Moved by:  Darrell Haag


Resolution:  WHEREAS, at its meeting on November 16, 2003, the Board adopted Resolution No. 03-013 to create the Program Coordinator volunteer staff positions, which among other things receive and respond to incoming telephone calls and e-mail inquiries to KS&A;


WHEREAS, at its meeting on August 28, 2005, by Resolution No. 05-011, the Board organized the Program Coordinator Review Subcommittee, an ad hoc subcommittee to review the progress of the Executive Officers, in collaboration with Program Coordinators, in establishing and carrying out this responsibility. 
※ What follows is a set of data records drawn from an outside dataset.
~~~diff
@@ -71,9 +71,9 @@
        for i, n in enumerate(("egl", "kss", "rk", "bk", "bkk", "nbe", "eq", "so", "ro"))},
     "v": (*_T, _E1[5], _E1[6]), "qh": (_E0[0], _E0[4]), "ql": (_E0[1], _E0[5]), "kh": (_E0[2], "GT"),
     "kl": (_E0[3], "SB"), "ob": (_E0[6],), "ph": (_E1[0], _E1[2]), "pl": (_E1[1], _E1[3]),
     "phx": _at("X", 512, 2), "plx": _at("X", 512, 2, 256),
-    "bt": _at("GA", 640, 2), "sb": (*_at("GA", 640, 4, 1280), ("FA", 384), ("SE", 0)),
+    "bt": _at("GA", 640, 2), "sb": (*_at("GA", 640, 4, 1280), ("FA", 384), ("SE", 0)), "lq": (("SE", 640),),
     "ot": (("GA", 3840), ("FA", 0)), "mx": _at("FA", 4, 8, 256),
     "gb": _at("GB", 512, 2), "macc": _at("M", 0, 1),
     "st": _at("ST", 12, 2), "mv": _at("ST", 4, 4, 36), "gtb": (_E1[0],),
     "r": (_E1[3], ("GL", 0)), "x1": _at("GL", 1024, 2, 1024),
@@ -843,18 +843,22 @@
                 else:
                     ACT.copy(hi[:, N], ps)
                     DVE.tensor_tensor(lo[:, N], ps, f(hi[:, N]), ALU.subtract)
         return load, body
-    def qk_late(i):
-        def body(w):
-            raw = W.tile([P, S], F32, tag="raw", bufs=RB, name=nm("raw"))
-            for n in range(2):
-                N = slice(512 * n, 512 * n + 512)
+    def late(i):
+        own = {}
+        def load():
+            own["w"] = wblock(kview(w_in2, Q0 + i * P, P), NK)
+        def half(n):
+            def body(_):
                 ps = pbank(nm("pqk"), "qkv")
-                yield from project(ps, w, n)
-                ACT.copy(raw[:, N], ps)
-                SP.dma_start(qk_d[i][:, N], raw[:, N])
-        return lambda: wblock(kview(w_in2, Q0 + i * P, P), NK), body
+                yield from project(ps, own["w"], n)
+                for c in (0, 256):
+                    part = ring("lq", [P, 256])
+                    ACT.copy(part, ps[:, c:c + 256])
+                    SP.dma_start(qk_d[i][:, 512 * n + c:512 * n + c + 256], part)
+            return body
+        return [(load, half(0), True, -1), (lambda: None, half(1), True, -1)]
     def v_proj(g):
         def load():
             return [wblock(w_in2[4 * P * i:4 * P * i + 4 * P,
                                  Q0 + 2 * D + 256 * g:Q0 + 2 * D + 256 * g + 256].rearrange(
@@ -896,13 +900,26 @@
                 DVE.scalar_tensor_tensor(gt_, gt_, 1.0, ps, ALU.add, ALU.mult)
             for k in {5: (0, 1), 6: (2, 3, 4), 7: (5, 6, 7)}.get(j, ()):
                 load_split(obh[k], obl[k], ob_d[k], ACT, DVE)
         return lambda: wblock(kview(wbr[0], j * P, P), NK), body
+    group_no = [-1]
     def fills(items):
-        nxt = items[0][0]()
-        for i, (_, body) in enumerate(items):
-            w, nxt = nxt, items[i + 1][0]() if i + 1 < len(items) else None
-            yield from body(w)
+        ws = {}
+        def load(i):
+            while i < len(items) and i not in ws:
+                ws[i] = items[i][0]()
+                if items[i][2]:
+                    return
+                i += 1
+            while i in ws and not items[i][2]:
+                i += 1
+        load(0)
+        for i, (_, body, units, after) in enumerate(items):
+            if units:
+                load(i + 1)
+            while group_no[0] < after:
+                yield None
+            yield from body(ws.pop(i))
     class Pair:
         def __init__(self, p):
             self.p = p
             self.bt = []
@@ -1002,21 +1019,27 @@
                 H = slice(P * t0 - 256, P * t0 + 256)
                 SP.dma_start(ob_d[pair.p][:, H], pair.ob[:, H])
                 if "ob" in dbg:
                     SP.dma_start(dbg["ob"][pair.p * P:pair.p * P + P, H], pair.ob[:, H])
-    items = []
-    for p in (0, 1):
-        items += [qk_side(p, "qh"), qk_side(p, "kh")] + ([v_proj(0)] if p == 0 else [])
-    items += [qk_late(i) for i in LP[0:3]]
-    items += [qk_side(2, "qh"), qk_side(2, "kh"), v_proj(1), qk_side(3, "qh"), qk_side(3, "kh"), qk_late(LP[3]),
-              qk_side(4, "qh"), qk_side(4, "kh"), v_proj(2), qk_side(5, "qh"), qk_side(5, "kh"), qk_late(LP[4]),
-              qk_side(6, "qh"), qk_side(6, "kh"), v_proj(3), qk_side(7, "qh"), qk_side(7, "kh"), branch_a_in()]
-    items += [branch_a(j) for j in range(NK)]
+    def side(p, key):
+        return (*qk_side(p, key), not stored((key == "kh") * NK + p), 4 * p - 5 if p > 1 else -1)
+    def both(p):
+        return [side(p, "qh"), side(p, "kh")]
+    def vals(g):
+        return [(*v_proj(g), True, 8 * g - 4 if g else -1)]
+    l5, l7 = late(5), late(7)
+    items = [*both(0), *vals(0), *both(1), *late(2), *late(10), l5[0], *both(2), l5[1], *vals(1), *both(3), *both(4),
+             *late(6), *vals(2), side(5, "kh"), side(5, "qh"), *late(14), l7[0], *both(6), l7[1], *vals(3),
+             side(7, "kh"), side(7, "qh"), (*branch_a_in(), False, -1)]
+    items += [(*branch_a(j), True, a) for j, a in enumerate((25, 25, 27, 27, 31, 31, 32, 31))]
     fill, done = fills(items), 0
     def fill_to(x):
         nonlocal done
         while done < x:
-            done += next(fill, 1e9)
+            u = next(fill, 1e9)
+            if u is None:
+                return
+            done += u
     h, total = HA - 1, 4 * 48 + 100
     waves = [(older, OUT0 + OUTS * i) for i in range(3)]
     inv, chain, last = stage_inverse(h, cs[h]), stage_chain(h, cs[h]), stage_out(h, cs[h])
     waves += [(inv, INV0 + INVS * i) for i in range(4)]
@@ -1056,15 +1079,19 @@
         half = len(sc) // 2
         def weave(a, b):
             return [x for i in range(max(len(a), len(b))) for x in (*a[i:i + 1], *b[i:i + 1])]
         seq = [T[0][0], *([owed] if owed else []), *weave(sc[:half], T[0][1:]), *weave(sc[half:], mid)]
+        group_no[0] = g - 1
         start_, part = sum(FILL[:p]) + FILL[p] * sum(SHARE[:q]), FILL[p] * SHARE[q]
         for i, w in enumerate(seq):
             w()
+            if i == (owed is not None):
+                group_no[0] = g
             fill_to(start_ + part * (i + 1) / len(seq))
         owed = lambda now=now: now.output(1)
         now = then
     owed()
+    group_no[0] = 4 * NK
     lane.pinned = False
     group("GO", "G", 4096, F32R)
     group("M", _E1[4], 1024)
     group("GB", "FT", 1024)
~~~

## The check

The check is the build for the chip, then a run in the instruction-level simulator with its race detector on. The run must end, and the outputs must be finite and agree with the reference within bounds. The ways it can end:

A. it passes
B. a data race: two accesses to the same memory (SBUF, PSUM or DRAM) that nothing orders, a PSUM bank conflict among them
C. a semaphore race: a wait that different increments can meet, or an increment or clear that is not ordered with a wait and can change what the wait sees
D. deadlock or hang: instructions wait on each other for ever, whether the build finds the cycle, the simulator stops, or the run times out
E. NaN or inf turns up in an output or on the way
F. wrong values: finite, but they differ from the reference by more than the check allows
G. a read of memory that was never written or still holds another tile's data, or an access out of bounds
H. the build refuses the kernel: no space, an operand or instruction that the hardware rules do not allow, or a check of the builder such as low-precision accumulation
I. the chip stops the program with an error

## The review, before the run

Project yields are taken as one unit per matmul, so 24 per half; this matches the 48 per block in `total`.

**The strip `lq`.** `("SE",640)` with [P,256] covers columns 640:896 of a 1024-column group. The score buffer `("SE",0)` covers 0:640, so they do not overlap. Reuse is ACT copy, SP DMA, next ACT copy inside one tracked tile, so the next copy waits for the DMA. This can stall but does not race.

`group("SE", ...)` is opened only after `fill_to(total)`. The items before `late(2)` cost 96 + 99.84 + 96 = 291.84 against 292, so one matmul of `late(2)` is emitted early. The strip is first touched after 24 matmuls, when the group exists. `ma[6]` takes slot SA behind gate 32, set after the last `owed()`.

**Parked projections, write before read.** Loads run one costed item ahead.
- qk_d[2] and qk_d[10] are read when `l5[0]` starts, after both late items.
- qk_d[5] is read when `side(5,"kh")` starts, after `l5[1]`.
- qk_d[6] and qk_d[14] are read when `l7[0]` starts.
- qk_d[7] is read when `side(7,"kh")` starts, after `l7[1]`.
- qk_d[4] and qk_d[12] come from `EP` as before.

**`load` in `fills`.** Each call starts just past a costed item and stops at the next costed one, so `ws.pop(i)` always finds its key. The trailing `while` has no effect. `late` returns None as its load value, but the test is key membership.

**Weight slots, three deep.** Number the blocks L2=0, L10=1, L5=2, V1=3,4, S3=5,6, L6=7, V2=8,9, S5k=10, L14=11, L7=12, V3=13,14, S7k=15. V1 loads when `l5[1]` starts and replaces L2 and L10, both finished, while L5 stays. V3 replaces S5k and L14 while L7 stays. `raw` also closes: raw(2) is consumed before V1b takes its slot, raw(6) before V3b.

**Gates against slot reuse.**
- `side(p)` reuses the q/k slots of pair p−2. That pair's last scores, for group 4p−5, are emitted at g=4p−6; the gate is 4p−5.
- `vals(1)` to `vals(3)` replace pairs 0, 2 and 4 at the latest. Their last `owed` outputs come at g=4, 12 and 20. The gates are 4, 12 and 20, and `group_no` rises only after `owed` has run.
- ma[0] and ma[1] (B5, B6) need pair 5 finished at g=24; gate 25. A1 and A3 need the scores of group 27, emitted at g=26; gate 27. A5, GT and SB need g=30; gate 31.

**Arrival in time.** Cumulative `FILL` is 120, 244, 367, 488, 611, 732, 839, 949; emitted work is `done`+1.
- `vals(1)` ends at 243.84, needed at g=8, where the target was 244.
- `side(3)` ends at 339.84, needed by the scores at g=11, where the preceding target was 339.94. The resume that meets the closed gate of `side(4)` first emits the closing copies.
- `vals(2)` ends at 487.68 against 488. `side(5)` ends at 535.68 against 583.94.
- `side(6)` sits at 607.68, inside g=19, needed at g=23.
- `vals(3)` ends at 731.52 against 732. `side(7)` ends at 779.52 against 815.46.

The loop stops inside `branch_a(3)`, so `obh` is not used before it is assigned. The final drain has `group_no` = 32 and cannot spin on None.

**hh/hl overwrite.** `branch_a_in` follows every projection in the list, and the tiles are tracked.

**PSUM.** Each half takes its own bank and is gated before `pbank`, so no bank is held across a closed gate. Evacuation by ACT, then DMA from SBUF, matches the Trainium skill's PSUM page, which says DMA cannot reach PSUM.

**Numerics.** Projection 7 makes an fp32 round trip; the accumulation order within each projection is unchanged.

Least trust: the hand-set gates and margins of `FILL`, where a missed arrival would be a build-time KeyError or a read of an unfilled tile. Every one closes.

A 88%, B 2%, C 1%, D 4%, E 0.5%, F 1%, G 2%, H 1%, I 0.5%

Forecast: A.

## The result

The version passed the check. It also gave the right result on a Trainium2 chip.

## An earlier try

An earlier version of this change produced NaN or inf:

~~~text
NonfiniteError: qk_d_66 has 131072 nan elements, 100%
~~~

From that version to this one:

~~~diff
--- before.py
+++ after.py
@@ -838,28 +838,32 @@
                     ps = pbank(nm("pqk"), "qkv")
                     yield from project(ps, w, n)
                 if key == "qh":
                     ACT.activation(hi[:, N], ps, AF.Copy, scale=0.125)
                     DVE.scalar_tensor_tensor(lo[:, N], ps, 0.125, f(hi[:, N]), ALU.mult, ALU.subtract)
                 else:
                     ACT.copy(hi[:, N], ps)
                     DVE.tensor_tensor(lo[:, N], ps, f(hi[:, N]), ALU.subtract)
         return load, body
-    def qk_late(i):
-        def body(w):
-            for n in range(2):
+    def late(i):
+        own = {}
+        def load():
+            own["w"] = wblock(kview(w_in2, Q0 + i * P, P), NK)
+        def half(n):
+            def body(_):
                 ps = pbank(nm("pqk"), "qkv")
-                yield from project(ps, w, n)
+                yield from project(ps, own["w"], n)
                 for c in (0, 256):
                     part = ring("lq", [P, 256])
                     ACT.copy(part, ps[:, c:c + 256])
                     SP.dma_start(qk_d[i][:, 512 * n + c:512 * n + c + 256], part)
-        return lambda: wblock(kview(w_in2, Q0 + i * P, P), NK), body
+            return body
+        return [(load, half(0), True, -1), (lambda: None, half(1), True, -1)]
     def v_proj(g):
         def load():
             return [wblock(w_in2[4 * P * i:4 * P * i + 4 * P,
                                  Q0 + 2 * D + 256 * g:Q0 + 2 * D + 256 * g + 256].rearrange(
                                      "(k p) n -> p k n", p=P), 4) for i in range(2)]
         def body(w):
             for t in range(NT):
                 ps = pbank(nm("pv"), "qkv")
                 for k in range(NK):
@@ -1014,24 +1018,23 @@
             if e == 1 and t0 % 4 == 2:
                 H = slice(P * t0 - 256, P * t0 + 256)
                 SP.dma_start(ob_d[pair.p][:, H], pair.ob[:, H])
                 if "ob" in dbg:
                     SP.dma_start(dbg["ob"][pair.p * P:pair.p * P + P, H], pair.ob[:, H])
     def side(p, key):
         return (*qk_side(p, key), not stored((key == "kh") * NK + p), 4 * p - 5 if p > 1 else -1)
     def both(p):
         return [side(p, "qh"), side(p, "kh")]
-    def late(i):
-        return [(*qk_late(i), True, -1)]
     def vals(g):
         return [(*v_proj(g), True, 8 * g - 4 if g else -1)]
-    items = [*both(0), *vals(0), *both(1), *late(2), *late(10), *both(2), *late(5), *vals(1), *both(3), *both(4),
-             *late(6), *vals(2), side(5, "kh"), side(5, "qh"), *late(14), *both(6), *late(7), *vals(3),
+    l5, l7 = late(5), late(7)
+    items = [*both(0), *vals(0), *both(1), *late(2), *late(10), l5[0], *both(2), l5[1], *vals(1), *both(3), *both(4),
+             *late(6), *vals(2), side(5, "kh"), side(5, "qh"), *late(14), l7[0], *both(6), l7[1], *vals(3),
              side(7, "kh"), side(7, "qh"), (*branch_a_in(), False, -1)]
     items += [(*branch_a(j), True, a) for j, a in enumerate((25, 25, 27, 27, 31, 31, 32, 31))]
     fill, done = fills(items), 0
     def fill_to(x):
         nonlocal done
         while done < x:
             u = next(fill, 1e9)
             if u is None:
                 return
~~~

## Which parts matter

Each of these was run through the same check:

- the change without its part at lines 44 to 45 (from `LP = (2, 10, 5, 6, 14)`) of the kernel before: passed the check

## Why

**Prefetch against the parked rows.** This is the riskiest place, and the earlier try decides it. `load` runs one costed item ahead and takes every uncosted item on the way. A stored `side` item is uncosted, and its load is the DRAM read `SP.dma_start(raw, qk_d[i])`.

WHEREAS, the Executive Director and Program Coordinators prepared and provided to all of the members of such Program Coordinator Review Subcommittee various materials and information, including as specifically identified in such earlier Board resolution;


WHEREAS, the Program Coordinator Review Subcommittee conducted a review on Wednesday October 19, 2005;


AND WHEREAS, the Program Coordinator Review Subcommittee have reported its findings to the Board;


NOW THEREFORE, RESOLVED that the prior actions of the officers of KS&A (including without limitation the Executive Chairman and Executive Director) with respect to implementing the intent of the Board in Resolution No. 03-013 are hereby ratified and approved;


RESOLVED FURTHER that the Board wishes to express its appreciation to each of the volunteer staff for their service as Program Coordinators and/or Program Assistants;


RESOLVED FURTHER that the Executive Officers, and each of them, is hereby authorized and directed to do all things necessary and desirable to continue to carry out the intent of the foregoing referenced resolutions;


AND RESOLVED FURTHER that the Executive Director is requested to report to the Board with a further progress report on this program activity on or by October 2006


Second by:  Shiela Clark


Vote:  Approved unanimously.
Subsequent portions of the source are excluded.